Washington – The Presidents of three Ebola-stricken West African nations made urgent pleas for money, doctors and hospital beds and representatives of nations gathered for financial meetings promised more help.
“Our people are dying,” said President Ernest Bai Koroma. He described devastating effects of “this evil virus” — children made orphans, doctors and nurses dying, an overwhelmed medical system that can’t keep up.
Koroma spoke by video from Sierra Leone to an Ebola summit at the annual meeting of the International Monetary Fund and World Bank in Washington. He said the world’s response hasn’t kept pace with the spread of Ebola, and “a tragedy unforeseen in modern times” is threatening everyone.
United Nations Secretary-General Ban Ki-moon called for a 20-fold surge in international aid to fight the outbreak.
At the meeting here, President Alpha Conde of Guinea asked for money, supplies, medicine, equipment and training of health care workers.

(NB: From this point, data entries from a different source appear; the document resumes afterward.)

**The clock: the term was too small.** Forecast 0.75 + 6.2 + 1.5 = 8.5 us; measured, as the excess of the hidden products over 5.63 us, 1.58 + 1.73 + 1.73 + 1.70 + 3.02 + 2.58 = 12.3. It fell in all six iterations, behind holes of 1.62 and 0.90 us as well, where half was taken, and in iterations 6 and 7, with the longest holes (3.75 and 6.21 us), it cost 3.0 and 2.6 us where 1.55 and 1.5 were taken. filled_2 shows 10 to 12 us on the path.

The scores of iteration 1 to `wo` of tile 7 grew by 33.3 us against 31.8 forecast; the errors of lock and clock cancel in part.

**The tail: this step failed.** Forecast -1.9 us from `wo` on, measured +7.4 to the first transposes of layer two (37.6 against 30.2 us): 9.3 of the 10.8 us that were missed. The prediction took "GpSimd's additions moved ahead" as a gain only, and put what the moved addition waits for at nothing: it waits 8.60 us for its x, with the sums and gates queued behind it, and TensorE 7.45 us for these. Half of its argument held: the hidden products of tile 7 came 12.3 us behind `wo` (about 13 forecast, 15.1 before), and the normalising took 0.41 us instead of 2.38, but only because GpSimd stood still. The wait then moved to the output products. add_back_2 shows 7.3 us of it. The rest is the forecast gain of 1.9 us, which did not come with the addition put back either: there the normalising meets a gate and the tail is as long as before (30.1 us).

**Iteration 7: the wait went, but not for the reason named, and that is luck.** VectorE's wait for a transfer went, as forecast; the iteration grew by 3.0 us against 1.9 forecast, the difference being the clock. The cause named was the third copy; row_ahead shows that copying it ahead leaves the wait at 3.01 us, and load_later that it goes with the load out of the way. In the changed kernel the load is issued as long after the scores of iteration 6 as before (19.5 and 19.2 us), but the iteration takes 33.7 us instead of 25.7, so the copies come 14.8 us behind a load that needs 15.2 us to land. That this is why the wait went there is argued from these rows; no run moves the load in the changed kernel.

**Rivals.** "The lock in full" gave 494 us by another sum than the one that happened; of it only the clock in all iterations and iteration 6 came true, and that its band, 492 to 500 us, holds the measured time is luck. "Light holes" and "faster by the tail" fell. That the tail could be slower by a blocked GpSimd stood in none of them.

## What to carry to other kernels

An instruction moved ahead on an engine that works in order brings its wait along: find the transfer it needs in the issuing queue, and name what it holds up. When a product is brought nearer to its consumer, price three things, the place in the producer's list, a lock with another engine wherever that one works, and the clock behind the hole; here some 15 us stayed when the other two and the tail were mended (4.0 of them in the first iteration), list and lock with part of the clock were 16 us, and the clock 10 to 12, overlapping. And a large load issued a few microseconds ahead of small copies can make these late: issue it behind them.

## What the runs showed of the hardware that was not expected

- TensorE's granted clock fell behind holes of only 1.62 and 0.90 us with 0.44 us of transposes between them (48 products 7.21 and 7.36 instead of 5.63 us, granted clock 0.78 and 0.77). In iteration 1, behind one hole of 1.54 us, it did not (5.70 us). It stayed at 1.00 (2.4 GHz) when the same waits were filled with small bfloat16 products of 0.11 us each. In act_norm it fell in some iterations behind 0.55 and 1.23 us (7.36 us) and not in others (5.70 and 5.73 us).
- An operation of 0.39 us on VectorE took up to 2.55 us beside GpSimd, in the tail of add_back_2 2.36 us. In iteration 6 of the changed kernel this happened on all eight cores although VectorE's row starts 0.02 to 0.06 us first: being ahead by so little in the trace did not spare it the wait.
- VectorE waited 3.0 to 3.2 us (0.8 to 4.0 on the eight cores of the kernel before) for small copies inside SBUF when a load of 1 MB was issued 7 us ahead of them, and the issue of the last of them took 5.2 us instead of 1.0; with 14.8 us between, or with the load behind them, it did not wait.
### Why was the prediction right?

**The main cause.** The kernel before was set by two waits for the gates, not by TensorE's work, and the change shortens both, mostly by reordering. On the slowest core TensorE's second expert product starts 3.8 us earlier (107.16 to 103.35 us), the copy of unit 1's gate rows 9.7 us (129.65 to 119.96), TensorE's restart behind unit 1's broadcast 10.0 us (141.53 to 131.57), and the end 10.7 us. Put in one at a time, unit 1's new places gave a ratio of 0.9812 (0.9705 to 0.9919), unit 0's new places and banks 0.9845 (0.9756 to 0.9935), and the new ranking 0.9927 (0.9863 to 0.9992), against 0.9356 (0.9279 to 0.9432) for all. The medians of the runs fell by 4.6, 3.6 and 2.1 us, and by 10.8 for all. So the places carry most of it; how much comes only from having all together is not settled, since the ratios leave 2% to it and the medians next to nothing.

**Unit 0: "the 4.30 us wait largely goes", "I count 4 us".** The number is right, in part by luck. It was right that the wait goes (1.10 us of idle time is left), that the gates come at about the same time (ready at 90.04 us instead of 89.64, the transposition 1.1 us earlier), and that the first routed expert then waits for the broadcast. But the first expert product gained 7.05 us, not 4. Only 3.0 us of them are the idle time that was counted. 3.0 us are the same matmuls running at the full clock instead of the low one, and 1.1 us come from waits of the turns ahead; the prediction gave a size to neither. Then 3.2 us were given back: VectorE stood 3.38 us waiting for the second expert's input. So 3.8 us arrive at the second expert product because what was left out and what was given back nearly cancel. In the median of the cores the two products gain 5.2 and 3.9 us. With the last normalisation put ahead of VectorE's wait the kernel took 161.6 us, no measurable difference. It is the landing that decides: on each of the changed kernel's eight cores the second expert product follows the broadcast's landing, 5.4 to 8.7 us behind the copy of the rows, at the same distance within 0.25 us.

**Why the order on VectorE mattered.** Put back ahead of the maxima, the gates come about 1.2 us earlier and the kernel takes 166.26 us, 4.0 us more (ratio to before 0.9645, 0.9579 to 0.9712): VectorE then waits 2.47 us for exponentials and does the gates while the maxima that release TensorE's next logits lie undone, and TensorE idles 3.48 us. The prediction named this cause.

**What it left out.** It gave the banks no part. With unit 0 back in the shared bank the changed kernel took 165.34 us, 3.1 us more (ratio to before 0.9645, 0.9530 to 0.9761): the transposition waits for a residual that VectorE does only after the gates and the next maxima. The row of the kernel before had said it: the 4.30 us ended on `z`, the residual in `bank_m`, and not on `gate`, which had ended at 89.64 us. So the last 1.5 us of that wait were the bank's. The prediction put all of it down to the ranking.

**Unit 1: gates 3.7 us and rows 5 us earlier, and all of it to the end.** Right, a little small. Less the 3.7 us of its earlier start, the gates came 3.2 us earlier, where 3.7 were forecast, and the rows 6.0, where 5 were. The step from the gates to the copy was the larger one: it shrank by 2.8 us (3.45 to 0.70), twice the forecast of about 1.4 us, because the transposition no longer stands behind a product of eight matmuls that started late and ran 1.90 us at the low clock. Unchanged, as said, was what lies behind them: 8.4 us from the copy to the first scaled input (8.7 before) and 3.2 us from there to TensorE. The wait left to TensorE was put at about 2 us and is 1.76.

“Our countries are in a very fragile situation,” Conde said through a translator. President Ellen Johnson Sirleaf of Liberia also appeared by videoconference to seek a rapid increase in aid.
World Bank President Jim Yong Kim praised pledges from the United States and the European Commission to evacuate health care workers who become infected while responding to the crisis in West Africa, to encourage doctors and nurses to risk their lives to help.
Doctors, nurses and hospital staff are especially at risk because Ebola is spread through bodily fluids such as blood and vomit. More than 370 health care workers have been sickened or killed by the virus in Liberia, Guinea and Sierra Leone.
A World Bank report this week estimated that the economic toll of the largest Ebola outbreak in history could reach $32.6 billion if the disease continues to spread in West Africa through next year. More than 3,800 people have died.
The United Nations has estimated it will cost nearly $1 billion to stop the Ebola outbreak according to AP .
According to Reuters , pestilence, cyclical droughts and floods, and the West Africa Ebola crisis have pushed hunger to record levels in Gambia, where 200,000 people need urgent food assistance.
Tourism is a significant source of income for the country, and even though Gambia has not seen cases of Ebola, the outbreak in the region has caused visitor numbers to plummet by 60 percent compared to last year, said Ade Mamonyane Lekoetje, the U.N. representative for Gambia.
Ebola – which has killed more than 3,000 people in Sierra Leone, Liberia and Guinea since March – has compounded Gambia’s woes. The U.S. Centers for Disease Control and Prevention say some 1.4 million are at risk in the region without immediate action.
Gambia says it has mounted surveillance along its borders, halted air travel from Guinea, Sierra Leone and Liberia, and launched an aggressive Ebola awareness campaign.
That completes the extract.